Magistrado ponente: José Joaquín Urbano Martínez

Decreto 1069 de 2015Decreto 2591 de 1991Decreto 333 de 2021Ley 906 de 2044

Tutela de segunda instancia   Radicado 143.849 CUI 11001220400020250043201 Carlos Alberto Iregui Moreno  SALA DE DECISIÓN DE TUTELAS No. 2 JOSÉ JOAQUÍN URBANO MARTÍNEZ Magistrado ponente STP5907-2025 Tutela de 2.a instancia N.o 143.849 Acta No. 073 Bogotá, D. C., primero (1°) de abril de dos mil veinticinco (2025). I. MOTIVO DE LA DECISIÓN La Sala resuelve la impugnación presentada por Carlos Alberto Iregui Moreno, mediante apoderado, en contra de la sentencia de tutela proferida, el 20 de febrero de 2025, por la Sala Penal del Tribunal Superior de Bogotá. II.
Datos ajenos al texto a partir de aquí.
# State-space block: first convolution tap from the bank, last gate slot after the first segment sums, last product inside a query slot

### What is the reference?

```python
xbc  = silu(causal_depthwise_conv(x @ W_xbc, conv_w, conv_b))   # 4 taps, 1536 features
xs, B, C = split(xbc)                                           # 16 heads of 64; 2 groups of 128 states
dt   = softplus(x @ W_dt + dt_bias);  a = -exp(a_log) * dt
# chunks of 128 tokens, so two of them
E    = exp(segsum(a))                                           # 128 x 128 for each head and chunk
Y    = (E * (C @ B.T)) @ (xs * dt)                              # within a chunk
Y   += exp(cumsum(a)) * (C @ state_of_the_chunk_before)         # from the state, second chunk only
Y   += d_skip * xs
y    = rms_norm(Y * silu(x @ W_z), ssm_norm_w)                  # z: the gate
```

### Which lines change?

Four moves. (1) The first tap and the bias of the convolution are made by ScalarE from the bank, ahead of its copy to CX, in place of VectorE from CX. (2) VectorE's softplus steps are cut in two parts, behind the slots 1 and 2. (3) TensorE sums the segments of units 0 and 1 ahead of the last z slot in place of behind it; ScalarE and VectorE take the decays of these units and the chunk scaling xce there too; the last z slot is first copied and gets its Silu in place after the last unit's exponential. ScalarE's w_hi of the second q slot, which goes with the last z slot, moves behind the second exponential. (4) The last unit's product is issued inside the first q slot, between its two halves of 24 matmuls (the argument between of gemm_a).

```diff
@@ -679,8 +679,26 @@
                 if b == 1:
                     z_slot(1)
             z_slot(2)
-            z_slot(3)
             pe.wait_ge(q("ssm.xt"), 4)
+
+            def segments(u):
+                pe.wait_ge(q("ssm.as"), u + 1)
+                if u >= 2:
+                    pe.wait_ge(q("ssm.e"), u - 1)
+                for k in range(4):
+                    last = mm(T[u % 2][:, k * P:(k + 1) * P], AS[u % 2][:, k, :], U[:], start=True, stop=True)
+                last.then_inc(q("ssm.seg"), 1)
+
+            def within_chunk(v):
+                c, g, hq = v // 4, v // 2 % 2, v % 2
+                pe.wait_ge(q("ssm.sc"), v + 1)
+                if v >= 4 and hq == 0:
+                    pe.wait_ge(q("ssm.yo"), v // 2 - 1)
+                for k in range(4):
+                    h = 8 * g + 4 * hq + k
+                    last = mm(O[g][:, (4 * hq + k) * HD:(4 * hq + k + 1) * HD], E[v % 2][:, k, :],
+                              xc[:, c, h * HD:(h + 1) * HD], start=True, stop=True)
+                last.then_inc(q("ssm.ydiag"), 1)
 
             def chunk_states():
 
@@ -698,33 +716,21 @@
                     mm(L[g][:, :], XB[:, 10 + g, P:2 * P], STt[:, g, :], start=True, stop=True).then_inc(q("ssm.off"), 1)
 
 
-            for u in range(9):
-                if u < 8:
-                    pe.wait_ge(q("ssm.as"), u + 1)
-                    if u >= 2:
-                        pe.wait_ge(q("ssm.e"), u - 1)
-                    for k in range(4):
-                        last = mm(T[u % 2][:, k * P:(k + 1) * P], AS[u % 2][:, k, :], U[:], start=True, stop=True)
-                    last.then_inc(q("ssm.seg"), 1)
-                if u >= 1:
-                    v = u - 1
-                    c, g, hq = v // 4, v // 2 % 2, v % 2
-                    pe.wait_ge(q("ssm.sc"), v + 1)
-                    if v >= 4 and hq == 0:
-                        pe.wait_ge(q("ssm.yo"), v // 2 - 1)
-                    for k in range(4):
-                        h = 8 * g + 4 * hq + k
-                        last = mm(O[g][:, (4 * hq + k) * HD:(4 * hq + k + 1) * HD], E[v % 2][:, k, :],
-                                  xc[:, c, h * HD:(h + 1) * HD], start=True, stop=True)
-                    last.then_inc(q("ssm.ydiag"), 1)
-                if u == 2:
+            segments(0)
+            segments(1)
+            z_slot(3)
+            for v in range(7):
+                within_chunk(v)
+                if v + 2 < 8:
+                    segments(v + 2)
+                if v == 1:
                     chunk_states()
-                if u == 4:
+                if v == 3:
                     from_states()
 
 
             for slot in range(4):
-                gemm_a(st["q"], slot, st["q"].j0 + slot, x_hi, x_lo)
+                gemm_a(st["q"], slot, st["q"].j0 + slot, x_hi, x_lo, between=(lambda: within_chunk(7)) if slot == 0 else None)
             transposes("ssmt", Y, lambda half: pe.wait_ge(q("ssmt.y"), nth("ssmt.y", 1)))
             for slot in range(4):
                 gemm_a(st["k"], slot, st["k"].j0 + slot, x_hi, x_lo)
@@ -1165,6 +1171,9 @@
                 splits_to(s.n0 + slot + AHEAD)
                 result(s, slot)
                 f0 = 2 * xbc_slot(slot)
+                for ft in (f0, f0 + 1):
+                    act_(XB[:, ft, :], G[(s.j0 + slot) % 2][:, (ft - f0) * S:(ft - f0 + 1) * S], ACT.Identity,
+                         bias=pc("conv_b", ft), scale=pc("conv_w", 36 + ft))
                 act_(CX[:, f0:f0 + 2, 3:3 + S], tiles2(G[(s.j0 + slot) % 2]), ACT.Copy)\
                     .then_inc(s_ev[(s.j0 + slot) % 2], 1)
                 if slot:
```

ANTECEDENTES 1. La demanda. Carlos Alberto Iregui Moreno aseguró que, el 21 de noviembre de 2022, instauró una denuncia por el delito de estafa agravada. La investigación correspondió a la Fiscalía 407 Seccional de Bogotá, bajo el radicado Nro. 110016000050-2022-46938. Desde entonces han transcurrido dos años sin que la autoridad accionada tome una decisión de fondo en la etapa de indagación. Esto, aunque logró identificar e individualizar al posible responsable de la conducta.

Por estos motivos, instauró acción de tutela contra la Fiscalía 407 Seccional de Bogotá, por la posible vulneración de sus derechos fundamentales al debido proceso y al acceso a la administración de justicia. Pidió a la Corte ordenarle resolver el asunto en un término perentorio. 2. Trámite de la acción. El 7 de febrero de 2025, la Sala admitió la acción y corrió traslado de la tutela a la Fiscalía 407 Seccional de Bogotá. 3.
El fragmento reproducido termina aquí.